Search code examples
regexvalidationurllocalhostsubstitution

Regex for Tag Substitution on URLs


I want to know a way to create a Regex to validate an URL, but at the middle I can have a Tag for substitution, like this:

  • http://localhost/path1/path2/{SubstitutionTag}/path3/path4/etc

Than I need a exception on my validation to except this Tag, currently I have this Regex:

  • ^(?:http(s)?:\/\/)?[\w.-]+(?:\.[\w\.-]+)+[\w\-\._~:/?#[\]@!\$&'\(\)\*\+,;=.]+$

In addition I also need too except the word "localhost" on my URL.

Any tips?


Solution

  • I abandoned the idea of using only Regex to validate URLs and since my project is in C# I used a "mix" of Regex and URI to validate URLs and as a result I got this code:

    private bool IsValidURL(string url)
    {
        var validationPathCounter = 0;
        var tags = Regex.Matches(url, @"\{(.*?)\}")
            .OfType<Match>()
            .Select(x => x.Value)
            .Distinct()
            .ToArray();
    
        foreach (var tag in tags)
            url = url.Replace(tag, $"validationPath{++validationPathCounter}");
    
        if (!Uri.IsWellFormedUriString(url, UriKind.Absolute))
            return false;
    
        if (Uri.TryCreate(url, UriKind.Absolute, out Uri tmp))
            return tmp.Scheme == Uri.UriSchemeHttp || tmp.Scheme == Uri.UriSchemeHttps;
        else
            return false;
    }
    

    In the Source Code above, Regex is used only to obtain the paths between the slashes /, with them I can replace them with a valid path in order to proceed with the validations.
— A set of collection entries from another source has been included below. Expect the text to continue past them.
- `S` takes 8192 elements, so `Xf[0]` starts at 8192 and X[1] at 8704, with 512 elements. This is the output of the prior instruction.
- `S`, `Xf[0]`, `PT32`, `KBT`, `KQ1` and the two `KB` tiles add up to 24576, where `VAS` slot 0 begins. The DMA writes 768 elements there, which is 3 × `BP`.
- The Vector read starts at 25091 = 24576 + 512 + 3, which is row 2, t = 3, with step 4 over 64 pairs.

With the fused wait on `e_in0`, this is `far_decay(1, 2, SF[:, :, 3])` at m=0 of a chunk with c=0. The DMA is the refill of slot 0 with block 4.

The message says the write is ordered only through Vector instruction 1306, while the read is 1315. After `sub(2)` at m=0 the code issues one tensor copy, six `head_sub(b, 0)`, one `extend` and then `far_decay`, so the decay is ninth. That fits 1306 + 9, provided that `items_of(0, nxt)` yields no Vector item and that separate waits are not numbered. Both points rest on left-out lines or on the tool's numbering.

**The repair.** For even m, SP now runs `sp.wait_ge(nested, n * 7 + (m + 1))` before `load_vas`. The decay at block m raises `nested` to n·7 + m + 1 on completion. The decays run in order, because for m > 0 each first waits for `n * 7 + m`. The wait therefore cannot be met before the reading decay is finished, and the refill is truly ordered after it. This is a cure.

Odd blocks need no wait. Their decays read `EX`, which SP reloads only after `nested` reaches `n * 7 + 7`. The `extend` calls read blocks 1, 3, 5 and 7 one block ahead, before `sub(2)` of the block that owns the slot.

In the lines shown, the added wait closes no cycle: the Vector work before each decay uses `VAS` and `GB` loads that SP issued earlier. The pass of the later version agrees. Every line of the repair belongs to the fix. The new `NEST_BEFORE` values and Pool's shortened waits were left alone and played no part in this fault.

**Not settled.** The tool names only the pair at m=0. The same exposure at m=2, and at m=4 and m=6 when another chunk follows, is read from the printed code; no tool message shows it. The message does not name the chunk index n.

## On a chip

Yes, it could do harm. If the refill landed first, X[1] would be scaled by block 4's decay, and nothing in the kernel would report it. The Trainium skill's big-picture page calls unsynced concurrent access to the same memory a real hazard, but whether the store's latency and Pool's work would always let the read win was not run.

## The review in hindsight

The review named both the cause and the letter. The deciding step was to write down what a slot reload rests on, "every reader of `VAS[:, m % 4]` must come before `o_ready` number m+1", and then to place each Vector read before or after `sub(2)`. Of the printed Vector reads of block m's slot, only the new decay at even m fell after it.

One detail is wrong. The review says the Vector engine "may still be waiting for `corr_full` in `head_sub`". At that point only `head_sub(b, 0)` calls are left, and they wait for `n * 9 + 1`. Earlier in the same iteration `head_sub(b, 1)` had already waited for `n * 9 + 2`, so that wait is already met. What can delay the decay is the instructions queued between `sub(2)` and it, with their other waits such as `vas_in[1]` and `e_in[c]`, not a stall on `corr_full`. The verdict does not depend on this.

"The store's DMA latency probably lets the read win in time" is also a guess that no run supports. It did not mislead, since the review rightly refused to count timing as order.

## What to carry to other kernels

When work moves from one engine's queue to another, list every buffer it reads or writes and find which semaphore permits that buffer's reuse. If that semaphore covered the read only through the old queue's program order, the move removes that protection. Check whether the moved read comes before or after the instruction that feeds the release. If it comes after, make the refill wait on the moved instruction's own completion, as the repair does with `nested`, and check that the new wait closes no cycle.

    On the other hand, the URI is used to actually validate the URL, with it the IsWellFormedUriString and TryCreate methods are used, where the IsWellFormedUriString is the one who actually validates the URL while the TryCreate is used to verify if the validated URI is in HTTP or in HTTPs.

    For my scenario, only these types of URLs were allowed, but if this type of validation is not necessary, then the IsWellFormedUriString method is enough, since internally it already uses TryCreate.

    The Source Code above worked perfectly for me as it allowed me to validate URLs with generic parts of their path for future replacement and ensuring that the rest of the URL complies with the standards of an HTTP or HTTPS based URL.